Иногда Ракель звонит ему.
Собственно говоря, ей ничего не нужно, однако она все еще лелеет отчаянную надежду, что он скажет, что любит ее, между ее «вчера я посмотрела хороший фильм» и «а потом решала кроссворд».
Но Вернер не говорит, что любит Ракель, потому что он ее действительно не любит.
В трубке жизнь затихает. Уже и Ракель не может придумать, что сказать, а Вернер так и не говорит, что любит ее. И именно Вернер всегда заканчивает разговор фразой: «Это влетит в копеечку».
Обычно после того, как они уже промолчали несколько минут.

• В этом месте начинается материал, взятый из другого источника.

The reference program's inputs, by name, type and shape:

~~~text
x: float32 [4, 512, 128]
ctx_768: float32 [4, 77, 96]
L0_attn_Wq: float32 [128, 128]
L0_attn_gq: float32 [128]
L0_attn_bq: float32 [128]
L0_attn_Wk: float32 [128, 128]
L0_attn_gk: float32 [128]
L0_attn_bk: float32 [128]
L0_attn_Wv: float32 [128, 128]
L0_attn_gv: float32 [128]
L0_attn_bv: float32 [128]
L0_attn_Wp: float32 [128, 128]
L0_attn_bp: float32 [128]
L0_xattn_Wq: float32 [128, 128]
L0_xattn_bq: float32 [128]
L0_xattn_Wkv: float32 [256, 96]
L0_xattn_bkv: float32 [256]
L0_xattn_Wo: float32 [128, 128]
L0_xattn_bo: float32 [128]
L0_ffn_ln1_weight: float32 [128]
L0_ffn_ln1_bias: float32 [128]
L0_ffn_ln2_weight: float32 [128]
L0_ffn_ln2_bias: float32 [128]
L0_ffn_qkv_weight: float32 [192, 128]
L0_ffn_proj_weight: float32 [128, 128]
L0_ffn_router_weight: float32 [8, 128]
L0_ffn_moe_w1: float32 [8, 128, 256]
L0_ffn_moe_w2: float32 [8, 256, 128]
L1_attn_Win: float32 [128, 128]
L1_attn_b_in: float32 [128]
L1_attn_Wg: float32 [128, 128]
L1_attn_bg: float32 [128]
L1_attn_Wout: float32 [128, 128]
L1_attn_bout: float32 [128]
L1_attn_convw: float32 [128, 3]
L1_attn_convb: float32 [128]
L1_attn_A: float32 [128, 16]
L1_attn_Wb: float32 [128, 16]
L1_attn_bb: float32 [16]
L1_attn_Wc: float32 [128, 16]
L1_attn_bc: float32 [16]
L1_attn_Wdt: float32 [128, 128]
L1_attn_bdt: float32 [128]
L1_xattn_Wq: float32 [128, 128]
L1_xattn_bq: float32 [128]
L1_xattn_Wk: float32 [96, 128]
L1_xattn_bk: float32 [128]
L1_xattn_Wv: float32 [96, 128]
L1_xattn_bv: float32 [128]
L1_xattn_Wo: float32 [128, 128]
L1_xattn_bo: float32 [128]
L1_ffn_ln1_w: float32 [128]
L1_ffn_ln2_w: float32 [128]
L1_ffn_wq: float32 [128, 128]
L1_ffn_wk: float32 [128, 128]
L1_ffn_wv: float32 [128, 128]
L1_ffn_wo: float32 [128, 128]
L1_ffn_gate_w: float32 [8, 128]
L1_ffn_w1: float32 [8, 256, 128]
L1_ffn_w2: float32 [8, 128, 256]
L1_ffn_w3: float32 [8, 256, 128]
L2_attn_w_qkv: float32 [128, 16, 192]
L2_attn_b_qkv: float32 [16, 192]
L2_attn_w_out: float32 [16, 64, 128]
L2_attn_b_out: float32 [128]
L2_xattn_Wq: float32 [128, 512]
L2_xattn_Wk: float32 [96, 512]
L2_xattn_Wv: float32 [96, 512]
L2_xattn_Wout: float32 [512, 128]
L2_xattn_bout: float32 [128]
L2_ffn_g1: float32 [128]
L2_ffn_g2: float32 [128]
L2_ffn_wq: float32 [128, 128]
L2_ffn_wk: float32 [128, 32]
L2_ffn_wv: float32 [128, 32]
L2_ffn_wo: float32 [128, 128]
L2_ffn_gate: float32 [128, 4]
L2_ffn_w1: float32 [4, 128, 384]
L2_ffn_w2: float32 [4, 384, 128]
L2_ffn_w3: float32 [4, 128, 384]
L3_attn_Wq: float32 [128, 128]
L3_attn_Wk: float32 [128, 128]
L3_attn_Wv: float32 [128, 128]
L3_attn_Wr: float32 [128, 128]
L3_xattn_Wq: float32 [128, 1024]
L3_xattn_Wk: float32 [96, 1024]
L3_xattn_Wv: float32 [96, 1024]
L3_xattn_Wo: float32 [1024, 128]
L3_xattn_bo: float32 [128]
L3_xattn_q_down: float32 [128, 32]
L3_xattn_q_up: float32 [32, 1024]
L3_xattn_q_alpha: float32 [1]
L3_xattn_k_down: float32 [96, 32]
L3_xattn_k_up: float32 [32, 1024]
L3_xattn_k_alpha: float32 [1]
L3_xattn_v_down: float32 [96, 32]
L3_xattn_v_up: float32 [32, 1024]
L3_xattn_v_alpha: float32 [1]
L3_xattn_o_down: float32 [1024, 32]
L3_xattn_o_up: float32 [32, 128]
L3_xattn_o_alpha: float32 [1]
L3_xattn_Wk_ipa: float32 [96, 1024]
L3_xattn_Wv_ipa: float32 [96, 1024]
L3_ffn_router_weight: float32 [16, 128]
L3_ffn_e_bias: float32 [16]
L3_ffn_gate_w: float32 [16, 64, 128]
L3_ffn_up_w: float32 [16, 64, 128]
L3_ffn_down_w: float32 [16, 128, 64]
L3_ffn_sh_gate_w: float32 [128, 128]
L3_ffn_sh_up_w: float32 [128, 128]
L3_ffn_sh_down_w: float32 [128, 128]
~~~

— Да, — безвольно отвечает Ракель, — это влетит в копеечку.
Ракель хочется, чтобы Вернер задержал руку у телефонной трубки, положив ее на место, потому что ей потребуется несколько дней, чтобы снова набрать поводов для звонка.
— Привет, это Ракель. Ты не звонил мне сегодня?
— Нет.
— Странно, никого не было дома весь день, и я подумала…
— Что?
— Ну, телефон был какой-то теплый — как будто кто-то звонил и звонил. Я подумала, что это был ты.
— Нет, это был не я.
— Ну а как дела?
— Хорошо. Но у меня нет времени разговаривать сейчас, Ракель.
— А, понимаю… Я просто правда подумала, что это ты звонил. Поэтому и позвонила тебе. Разве не странно, что телефон был прямо-таки теплым?
— Пока, Ракель.
— Пока, Вернер.
Вернер обладает способностью забить и разделать ангела за две минуты. Раз — перерезает горло и крылья, два — окунает в кипящую воду, так что выпадают перья, и вот ангел гол и готов к заморозке.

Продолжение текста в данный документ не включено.